I'm learning awk from The awk programming language and being bothered by this example.
If i want to print $3 if $2 is equal to a value(e.g.'1'), and I was using this command which works fine:
awk '$2==1 {print $3}' <infile> | more
But when I substitute 1 by another searching criteria, for example 'findtext' and this command doesn't work.
awk '$1== findtext {print $3}' <infile> | more
This returns nothing output and I'm sure what I put in 'findtext' was exist in that place. Is there anything wrong with my syntax?
I tried this but it doesn't work:
awk '$1== "findtext" {print $3}' <infile> | more
But when I do
grep findtext <infile> ## This does give me output
The findtext is exist in the $1 as I double checked.

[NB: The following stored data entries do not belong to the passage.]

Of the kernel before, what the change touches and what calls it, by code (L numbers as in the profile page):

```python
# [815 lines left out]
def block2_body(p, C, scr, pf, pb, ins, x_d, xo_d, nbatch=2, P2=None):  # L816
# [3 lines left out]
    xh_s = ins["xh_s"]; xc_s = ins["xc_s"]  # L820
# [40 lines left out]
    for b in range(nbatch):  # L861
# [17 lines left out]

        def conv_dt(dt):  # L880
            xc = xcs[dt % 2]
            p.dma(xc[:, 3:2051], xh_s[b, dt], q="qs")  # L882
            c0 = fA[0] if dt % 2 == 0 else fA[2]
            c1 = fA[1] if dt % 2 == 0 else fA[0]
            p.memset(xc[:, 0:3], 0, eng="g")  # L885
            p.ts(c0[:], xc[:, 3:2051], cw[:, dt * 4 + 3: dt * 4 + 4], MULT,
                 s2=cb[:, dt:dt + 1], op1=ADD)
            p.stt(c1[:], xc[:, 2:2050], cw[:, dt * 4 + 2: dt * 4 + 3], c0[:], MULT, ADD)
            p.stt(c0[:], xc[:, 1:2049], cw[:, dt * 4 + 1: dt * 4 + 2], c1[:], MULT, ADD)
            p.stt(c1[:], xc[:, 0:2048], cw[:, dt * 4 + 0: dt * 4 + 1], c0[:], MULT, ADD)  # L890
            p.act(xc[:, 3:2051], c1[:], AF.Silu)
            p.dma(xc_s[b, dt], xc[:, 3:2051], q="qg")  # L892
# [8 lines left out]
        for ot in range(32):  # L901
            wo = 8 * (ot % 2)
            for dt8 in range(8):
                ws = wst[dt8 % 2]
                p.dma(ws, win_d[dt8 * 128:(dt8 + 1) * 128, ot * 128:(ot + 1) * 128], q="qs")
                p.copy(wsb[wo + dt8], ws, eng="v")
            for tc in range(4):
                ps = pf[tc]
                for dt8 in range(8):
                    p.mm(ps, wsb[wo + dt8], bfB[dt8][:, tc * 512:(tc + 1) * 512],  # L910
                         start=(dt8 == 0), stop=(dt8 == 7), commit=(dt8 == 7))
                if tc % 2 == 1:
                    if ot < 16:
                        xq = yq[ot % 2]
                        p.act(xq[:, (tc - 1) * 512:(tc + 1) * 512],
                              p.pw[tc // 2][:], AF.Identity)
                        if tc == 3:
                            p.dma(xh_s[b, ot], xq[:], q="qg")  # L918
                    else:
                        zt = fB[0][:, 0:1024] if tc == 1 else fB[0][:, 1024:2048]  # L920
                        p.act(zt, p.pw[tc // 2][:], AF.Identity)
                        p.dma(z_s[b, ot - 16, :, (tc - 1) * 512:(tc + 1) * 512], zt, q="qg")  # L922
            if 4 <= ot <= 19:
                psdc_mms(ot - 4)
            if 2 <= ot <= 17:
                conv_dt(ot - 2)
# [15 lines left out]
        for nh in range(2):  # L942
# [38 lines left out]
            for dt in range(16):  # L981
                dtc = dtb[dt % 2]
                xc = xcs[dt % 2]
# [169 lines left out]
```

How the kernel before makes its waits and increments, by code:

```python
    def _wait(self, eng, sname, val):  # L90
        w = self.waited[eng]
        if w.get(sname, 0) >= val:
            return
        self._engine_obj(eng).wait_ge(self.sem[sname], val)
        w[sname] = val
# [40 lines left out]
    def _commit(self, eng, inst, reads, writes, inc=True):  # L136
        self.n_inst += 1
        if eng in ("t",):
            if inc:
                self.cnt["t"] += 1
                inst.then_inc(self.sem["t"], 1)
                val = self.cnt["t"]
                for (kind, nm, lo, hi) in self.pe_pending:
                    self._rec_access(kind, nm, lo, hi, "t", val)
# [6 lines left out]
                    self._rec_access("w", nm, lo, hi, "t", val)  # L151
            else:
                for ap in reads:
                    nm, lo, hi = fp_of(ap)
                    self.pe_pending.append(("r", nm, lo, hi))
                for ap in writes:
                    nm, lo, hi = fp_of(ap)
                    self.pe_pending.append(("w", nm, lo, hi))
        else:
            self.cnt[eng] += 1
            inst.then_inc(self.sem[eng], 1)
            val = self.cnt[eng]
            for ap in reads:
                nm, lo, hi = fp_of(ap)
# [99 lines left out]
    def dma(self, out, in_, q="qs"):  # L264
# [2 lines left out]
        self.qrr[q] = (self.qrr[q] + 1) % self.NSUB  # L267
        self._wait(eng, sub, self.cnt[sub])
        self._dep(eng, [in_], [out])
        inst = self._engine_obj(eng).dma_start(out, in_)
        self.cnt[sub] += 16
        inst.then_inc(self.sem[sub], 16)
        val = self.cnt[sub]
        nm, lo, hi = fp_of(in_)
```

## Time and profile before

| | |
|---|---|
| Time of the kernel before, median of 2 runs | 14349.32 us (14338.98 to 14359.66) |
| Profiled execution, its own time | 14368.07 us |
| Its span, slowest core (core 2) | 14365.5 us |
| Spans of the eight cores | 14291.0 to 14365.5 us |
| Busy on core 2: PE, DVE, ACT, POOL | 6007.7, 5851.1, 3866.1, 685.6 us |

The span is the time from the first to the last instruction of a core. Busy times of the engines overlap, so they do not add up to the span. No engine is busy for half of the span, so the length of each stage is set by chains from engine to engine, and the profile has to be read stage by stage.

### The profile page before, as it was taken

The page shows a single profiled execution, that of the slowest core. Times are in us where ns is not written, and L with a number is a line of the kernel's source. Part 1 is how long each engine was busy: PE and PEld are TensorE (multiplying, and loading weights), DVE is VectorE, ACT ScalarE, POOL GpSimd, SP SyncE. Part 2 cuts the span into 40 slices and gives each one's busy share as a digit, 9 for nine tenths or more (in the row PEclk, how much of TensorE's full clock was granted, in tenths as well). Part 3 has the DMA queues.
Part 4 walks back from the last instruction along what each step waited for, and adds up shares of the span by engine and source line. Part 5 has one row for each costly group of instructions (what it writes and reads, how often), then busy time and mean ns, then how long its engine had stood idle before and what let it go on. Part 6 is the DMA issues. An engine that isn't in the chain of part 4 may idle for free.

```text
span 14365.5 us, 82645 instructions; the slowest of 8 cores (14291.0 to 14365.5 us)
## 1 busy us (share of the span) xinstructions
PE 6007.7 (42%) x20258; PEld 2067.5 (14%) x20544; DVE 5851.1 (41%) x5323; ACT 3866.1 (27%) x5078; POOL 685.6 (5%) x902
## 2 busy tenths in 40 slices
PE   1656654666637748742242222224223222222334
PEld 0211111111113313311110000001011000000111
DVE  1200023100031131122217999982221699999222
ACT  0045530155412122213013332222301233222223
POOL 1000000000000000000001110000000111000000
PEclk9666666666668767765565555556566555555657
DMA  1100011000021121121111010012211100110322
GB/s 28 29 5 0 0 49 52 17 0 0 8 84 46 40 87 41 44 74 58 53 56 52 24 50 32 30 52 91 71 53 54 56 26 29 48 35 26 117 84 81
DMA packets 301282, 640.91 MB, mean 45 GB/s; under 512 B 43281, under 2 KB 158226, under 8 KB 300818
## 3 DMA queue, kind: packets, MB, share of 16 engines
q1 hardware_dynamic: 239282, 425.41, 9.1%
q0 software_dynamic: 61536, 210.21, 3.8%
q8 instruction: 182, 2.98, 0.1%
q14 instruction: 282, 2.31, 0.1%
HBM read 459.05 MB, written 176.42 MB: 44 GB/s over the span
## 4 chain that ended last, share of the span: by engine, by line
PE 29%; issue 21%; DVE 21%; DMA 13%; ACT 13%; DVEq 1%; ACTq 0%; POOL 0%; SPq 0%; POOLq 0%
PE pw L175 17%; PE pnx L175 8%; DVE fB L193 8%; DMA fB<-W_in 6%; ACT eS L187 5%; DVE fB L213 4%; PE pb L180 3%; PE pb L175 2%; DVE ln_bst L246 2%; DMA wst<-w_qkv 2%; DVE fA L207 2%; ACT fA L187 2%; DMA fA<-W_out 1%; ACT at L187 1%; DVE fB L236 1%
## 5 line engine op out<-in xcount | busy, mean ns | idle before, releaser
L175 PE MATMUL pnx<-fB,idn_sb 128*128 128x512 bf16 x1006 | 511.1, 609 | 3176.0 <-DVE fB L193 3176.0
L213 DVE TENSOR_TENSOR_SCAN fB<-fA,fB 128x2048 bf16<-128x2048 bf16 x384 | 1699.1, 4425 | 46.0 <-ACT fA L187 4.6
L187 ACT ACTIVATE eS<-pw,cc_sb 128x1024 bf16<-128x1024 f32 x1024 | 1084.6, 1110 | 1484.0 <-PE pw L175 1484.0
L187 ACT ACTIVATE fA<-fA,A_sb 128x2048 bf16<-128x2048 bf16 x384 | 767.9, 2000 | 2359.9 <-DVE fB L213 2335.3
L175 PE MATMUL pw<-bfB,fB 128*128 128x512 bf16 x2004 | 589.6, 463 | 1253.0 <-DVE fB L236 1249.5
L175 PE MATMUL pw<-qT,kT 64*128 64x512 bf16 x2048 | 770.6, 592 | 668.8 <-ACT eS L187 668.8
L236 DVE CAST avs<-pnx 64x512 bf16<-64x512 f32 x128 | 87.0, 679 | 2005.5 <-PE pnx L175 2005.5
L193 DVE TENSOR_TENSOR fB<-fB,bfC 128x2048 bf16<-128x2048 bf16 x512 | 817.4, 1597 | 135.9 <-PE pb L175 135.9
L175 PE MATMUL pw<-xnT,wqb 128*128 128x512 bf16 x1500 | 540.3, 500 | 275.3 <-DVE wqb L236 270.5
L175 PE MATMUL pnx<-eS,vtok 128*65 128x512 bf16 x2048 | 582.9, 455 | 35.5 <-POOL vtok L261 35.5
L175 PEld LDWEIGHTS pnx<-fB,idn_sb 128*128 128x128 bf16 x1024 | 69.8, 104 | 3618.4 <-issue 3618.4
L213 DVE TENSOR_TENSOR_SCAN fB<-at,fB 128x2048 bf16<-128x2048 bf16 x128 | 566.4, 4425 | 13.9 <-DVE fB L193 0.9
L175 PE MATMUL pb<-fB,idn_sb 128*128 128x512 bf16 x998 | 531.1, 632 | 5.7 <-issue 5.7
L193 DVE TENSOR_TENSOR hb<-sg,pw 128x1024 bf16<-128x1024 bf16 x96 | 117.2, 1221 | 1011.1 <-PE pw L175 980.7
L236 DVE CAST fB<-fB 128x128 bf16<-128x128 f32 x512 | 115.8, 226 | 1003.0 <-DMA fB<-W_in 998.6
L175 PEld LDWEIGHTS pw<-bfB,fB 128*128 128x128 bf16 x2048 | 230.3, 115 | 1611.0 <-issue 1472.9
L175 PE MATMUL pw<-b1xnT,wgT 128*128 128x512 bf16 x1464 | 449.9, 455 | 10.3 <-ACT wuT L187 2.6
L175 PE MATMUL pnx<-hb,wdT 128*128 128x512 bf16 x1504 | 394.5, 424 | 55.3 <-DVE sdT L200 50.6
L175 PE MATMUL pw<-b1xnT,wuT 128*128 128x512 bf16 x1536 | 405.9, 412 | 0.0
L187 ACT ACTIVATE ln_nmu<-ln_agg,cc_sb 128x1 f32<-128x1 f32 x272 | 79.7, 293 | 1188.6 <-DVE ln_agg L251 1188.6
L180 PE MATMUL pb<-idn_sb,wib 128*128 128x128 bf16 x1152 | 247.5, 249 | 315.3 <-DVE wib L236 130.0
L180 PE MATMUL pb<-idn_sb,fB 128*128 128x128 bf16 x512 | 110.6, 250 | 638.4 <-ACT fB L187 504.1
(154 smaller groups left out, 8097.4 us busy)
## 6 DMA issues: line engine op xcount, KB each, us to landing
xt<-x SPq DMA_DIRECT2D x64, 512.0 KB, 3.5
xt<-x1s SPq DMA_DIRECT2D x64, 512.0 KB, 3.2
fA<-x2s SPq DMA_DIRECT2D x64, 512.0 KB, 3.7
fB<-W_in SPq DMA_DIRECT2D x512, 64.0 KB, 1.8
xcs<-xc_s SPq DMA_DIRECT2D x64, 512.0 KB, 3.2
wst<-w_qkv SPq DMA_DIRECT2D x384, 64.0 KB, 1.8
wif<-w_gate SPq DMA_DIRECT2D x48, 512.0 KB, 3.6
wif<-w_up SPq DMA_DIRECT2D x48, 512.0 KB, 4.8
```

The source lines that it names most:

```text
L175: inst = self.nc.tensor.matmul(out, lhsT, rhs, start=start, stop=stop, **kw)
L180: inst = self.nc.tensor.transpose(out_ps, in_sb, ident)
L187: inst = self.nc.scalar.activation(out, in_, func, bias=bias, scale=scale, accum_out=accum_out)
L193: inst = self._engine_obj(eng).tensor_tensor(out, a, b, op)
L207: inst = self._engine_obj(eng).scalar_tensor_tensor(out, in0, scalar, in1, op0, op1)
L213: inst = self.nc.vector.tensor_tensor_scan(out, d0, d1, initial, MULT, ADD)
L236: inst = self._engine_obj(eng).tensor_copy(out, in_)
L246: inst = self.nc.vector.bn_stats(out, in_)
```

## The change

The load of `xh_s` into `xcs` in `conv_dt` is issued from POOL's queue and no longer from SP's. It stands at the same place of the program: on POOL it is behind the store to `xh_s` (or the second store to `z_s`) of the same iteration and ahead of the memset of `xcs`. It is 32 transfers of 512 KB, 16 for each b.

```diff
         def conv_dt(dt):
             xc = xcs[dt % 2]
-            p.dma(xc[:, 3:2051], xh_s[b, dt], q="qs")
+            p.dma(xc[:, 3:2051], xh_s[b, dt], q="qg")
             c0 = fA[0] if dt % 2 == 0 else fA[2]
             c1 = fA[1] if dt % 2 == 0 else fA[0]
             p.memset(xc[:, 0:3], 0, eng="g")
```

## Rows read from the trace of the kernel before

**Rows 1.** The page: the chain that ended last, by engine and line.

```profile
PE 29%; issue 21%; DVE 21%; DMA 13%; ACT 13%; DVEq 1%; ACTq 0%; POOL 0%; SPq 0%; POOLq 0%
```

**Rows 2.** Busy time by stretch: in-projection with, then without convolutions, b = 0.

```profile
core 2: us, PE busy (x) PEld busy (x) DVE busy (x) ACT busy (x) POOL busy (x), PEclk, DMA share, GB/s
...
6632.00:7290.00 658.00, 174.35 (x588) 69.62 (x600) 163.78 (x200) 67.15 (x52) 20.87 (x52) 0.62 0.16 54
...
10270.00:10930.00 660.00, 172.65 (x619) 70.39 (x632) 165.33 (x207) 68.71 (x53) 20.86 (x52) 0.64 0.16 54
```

Here's my test file named 'test' for example, it has 9 lines and and 8 fields and space separated:
1 11 0.959660297 0 0.021231423 -0.0073 -0.0031 MhZisp
2 14 0.180467091 0.800424628 0 0.0566 0.0103 ClNonZ
3 19 0.98089172 0 0 -0.0158 0.0124 MhNonZ
4 15 0.704883227 0.265392781 0.010615711 -0.0087 -0.0092 MhZisp
5 22 0.010615711 0.959660297 0.010615711 0.0476 0.0061 ClNonZ
6 23 0.715498938 0 0.265392781 -0.0013 -0.0309 Unkn
7 26 0.927813163 0 0.053078556 -0.0051 -0.0636 MhZisp
8 44 0.55626327 0.222929936 0.201698514 0.0053 -0.0438 MhZisp
9 31 0.492569002 0.350318471 0.138004246 0.0485 0.0088 ClNonZ
Here's what I did and the output:
$awk '$8 == "ClNonZ" {print $3}' test
$ grep ClNonZ test
2 14 0.180467091 0.800424628 0 0.0566 0.0103 ClNonZ
5 22 0.010615711 0.959660297 0.010615711 0.0476 0.0061 ClNonZ
9 31 0.492569002 0.350318471 0.138004246 0.0485 0.0088 ClNonZ
I expect to see this which is the $3 that has "ClNonZ" in their $8.
0.180467091
0.010615711
0.492569002
Don't know why the awk command didn't return anything. any thoughts?